## [To do]
Return, from the data that follows, each line that holds the word "removed".

----- Extracted records -----

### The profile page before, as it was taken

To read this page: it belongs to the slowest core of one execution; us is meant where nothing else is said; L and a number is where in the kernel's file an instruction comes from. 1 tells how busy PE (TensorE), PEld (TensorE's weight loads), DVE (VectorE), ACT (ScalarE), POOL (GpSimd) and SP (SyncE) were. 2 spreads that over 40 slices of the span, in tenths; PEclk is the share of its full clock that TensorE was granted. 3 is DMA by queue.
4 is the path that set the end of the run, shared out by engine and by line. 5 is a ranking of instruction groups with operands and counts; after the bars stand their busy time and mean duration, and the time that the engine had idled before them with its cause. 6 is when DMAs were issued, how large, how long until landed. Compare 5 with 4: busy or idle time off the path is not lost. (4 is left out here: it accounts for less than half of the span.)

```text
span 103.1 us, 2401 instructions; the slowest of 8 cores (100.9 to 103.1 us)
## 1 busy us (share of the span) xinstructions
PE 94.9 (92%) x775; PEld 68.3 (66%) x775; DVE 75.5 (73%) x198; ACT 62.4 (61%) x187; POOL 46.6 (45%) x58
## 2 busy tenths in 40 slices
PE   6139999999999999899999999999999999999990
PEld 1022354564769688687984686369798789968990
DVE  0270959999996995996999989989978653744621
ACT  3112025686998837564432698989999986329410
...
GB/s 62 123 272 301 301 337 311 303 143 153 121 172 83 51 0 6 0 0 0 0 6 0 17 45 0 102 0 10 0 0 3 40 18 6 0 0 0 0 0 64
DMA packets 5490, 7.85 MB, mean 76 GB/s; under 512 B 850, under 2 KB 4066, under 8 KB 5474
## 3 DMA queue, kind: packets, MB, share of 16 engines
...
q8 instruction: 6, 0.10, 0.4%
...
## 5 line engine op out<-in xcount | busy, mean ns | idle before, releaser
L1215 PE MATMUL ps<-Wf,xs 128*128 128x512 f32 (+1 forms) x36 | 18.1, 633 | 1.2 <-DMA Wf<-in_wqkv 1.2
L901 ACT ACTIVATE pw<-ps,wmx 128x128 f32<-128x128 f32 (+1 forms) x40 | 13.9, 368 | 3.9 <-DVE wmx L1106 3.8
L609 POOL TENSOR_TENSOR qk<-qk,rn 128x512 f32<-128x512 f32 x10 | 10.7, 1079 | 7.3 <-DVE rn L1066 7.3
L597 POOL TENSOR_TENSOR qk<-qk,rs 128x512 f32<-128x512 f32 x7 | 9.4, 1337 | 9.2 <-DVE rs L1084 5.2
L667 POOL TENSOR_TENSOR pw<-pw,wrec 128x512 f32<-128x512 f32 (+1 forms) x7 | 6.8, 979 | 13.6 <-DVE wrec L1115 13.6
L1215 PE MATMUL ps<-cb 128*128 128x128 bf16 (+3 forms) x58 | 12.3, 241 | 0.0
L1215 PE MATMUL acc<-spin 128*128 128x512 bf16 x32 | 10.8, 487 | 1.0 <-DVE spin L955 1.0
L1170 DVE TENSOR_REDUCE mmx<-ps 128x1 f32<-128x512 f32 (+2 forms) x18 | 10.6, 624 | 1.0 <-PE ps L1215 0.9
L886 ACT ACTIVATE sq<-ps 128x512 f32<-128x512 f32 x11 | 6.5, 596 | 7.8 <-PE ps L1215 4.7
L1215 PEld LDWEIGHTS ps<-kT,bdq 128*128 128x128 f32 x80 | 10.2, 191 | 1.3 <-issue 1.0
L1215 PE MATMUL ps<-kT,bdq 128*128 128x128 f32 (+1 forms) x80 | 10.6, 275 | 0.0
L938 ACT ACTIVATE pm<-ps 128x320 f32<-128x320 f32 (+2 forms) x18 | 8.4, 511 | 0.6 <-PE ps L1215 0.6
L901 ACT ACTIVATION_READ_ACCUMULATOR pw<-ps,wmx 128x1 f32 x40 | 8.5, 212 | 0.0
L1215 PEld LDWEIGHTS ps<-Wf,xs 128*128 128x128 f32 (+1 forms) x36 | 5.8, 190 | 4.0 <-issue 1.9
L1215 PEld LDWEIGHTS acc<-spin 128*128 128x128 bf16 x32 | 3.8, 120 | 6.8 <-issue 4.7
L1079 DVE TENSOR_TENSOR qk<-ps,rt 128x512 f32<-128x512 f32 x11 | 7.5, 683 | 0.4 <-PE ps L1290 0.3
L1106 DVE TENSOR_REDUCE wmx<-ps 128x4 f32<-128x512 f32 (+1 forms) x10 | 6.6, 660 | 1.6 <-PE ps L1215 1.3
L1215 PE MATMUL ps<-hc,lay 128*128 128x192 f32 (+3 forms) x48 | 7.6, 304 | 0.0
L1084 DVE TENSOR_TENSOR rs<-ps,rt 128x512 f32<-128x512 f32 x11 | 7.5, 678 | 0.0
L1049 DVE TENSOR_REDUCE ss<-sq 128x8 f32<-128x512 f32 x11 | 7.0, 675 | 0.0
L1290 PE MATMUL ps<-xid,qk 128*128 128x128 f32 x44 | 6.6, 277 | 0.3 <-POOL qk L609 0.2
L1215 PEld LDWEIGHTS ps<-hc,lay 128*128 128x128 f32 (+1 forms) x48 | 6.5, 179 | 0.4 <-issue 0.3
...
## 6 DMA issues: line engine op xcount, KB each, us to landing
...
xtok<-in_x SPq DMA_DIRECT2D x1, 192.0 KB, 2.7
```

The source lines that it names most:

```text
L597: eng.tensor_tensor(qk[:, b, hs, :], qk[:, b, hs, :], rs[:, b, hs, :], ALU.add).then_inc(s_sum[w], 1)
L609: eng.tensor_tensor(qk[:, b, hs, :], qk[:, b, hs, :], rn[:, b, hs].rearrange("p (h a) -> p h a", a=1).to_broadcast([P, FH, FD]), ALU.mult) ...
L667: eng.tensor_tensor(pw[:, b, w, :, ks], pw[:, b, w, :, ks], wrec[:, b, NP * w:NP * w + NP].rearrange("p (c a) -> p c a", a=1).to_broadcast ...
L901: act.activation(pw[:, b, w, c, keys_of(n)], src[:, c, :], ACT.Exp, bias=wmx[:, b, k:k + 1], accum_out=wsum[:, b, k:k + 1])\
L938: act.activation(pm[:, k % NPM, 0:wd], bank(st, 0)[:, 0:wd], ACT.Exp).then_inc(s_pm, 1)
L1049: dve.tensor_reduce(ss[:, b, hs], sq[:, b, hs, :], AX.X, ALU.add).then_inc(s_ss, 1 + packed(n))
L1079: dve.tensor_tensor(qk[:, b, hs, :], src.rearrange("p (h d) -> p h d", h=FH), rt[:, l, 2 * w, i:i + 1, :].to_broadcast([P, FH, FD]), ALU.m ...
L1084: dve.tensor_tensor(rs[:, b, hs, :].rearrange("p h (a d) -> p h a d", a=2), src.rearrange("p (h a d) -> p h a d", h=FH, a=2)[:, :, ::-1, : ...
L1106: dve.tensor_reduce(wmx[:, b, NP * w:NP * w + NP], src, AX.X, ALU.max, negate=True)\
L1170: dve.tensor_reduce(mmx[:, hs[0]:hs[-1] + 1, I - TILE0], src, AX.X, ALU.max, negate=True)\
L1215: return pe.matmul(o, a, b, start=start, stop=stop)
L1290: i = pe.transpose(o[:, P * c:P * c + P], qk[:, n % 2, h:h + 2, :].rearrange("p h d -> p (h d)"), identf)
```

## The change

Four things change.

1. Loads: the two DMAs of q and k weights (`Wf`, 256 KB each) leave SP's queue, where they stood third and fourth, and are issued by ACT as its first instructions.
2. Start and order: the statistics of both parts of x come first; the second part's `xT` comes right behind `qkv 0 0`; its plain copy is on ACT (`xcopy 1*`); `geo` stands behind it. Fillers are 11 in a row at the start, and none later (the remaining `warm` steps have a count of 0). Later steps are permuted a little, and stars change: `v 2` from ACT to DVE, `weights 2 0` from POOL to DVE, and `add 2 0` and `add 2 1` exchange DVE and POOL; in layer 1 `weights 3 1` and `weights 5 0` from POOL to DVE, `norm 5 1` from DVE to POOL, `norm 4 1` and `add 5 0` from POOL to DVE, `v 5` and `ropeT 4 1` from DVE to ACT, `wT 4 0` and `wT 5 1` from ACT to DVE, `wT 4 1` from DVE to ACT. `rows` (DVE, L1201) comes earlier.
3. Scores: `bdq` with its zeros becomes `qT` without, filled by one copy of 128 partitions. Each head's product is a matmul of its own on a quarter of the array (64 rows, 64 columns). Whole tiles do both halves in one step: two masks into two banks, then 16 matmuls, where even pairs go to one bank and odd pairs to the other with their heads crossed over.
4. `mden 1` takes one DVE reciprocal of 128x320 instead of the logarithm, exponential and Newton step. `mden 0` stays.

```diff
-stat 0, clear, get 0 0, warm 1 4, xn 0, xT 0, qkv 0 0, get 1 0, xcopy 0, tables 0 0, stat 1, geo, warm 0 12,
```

-----
----- Extracted records -----

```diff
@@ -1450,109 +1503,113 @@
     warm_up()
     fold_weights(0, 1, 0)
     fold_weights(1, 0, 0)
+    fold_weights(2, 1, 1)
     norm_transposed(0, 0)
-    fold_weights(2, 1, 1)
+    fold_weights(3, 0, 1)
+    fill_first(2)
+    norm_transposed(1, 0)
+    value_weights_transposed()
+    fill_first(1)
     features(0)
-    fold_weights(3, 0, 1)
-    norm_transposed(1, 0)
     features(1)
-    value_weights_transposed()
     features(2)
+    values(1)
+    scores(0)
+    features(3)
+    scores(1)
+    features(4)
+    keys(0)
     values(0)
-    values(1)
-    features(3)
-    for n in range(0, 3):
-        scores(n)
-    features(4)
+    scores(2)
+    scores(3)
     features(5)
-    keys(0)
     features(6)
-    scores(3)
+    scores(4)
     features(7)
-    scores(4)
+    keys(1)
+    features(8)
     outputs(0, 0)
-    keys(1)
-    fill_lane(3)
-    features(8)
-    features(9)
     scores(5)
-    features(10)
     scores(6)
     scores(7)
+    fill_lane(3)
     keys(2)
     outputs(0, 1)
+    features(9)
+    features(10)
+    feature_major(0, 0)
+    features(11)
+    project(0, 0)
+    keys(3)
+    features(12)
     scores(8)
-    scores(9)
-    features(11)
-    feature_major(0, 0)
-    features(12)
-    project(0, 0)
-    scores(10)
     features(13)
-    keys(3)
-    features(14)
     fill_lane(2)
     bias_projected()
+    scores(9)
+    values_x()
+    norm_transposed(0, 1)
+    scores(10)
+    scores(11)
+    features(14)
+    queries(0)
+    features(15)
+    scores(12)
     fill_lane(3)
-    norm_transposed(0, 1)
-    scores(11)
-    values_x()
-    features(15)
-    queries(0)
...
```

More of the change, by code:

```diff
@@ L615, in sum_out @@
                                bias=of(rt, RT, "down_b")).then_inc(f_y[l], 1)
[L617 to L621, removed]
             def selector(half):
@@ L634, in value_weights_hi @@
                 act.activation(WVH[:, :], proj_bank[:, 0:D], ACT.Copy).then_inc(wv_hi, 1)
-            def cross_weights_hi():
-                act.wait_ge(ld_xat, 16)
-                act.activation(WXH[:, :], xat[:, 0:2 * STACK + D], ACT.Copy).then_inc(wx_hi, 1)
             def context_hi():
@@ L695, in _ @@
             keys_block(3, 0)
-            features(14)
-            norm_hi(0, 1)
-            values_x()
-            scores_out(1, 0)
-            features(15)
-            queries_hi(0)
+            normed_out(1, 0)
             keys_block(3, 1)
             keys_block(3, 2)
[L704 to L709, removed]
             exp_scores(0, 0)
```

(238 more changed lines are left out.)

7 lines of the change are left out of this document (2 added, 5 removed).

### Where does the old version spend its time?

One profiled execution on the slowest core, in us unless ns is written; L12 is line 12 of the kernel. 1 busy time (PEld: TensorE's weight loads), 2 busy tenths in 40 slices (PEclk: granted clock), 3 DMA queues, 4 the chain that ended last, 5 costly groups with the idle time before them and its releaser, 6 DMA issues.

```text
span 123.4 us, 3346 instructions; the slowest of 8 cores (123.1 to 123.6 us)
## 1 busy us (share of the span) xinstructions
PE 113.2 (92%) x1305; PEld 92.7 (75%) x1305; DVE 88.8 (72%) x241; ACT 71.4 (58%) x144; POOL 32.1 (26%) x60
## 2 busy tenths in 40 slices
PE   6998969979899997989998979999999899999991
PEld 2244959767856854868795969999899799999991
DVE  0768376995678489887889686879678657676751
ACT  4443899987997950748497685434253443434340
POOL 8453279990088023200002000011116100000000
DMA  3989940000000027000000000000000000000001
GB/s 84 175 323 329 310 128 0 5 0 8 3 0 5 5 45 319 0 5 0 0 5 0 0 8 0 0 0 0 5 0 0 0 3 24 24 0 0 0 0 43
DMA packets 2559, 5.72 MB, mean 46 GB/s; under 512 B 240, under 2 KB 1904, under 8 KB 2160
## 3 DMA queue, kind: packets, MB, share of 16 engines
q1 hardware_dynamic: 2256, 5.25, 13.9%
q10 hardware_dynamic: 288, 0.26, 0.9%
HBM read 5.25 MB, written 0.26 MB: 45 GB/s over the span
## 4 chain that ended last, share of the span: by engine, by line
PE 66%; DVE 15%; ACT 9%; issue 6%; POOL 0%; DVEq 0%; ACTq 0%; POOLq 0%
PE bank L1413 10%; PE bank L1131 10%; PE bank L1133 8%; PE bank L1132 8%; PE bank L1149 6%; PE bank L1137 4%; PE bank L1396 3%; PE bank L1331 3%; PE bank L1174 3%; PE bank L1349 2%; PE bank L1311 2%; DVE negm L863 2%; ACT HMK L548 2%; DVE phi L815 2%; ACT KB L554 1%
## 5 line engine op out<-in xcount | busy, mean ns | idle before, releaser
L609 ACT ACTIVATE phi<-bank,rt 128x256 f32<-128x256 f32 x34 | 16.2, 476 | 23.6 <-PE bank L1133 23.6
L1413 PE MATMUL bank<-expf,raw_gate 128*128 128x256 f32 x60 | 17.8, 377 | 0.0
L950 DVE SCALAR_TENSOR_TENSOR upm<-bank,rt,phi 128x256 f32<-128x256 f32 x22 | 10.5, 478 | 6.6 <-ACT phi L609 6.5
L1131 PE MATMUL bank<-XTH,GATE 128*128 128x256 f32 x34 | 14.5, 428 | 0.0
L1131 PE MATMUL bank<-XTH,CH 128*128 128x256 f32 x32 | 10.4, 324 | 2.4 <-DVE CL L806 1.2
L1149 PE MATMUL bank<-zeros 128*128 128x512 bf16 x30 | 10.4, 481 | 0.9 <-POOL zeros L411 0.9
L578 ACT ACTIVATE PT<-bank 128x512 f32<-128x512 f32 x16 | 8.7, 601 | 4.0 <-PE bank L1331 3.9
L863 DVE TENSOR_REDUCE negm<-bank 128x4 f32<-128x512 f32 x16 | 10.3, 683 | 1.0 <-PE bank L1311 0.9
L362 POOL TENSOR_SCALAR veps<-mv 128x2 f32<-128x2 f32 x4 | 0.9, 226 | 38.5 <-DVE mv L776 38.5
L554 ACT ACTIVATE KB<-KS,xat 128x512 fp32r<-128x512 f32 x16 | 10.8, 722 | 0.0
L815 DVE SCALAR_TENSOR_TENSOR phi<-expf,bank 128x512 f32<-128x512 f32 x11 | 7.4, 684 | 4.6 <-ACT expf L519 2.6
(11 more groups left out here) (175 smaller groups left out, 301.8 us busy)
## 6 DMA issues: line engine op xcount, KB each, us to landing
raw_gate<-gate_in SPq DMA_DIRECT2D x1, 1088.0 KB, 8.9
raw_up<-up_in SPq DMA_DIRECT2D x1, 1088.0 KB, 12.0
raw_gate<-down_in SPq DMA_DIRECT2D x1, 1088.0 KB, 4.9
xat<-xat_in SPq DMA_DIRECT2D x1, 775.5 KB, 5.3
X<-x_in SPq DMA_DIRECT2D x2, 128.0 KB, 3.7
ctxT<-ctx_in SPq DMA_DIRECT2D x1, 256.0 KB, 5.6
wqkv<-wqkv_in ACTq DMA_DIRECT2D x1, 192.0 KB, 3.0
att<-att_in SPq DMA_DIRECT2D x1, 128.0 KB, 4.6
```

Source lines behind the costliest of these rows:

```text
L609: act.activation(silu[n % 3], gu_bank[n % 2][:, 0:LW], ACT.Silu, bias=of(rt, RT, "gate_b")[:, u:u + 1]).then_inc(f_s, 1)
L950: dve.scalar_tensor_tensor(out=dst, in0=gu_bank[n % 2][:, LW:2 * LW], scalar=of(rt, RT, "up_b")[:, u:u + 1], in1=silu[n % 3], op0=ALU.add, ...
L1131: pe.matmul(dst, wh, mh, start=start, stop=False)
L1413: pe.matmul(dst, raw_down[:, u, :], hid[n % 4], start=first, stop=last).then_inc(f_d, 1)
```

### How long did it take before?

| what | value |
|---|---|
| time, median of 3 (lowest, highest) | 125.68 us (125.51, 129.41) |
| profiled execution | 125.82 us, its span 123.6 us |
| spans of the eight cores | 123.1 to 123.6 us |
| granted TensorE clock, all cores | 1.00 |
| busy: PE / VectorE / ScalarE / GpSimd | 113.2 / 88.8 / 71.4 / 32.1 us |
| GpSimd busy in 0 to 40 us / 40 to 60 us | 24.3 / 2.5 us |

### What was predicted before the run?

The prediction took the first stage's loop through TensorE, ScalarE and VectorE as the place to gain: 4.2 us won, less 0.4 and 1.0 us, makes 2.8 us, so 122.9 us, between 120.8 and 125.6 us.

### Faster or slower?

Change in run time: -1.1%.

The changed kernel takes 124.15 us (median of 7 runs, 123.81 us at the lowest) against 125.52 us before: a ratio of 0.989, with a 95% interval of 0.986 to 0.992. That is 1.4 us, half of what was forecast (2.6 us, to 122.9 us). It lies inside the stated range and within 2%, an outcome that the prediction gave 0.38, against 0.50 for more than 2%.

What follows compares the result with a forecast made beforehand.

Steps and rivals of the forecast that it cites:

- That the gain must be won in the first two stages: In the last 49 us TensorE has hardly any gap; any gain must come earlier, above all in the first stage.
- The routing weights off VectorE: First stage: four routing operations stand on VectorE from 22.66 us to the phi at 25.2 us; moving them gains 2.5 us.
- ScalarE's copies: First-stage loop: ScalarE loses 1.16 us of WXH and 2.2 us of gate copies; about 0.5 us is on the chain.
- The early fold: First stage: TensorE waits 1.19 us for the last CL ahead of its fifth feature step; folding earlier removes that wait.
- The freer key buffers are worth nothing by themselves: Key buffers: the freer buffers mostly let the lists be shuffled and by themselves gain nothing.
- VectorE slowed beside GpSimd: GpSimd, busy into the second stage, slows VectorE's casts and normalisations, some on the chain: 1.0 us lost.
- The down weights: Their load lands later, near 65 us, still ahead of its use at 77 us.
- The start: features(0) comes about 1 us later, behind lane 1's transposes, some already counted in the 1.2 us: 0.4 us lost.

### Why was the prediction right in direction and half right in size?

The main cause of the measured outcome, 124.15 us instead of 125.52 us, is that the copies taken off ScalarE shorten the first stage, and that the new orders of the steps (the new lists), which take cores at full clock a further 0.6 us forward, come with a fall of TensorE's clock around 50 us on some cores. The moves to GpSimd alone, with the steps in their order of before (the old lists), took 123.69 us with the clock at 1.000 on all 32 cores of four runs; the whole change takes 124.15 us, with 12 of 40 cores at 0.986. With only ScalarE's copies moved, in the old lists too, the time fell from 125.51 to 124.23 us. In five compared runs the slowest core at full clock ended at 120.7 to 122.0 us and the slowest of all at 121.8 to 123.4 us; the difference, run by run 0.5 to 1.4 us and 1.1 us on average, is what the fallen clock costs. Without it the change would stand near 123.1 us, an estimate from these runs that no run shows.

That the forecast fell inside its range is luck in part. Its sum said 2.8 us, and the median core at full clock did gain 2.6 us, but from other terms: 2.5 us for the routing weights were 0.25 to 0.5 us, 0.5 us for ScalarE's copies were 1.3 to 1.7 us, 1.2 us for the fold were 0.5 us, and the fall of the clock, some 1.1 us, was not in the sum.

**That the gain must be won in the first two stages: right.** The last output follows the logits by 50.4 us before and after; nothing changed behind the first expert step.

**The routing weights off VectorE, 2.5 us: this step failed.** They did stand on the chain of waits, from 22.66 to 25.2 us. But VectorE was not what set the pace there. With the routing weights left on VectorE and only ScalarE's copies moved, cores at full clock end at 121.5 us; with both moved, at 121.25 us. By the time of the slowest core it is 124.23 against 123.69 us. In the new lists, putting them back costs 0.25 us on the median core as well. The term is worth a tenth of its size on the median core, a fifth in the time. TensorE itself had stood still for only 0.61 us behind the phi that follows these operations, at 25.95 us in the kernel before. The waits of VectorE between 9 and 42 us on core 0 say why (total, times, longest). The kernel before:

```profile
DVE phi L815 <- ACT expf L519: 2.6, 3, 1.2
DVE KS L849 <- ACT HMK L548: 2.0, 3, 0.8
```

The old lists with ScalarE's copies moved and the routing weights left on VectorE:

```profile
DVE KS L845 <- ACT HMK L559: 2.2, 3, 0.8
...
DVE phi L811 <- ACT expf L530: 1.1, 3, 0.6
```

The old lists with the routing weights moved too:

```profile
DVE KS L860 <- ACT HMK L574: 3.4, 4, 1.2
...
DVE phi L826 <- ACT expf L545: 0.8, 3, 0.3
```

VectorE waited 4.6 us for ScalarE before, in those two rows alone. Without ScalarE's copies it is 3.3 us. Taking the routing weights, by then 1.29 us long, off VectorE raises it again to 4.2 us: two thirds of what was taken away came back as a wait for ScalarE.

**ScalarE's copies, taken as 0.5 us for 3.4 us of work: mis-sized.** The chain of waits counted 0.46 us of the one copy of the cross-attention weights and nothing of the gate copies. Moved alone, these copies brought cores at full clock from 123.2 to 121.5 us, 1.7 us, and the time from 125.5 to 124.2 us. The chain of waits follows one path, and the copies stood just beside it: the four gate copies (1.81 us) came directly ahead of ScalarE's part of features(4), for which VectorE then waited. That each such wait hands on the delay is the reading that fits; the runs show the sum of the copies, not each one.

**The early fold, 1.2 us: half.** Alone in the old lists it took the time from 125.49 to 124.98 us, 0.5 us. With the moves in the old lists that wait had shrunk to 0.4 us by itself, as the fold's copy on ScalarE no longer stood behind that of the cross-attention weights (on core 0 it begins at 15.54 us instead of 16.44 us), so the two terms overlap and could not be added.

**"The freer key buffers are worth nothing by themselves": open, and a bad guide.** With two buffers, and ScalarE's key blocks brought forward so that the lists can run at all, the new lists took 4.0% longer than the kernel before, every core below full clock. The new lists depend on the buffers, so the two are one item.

-----

## [Reply]
[L617 to L621, removed]
[L704 to L709, removed]
7 lines of the change are left out of this document (2 added, 5 removed).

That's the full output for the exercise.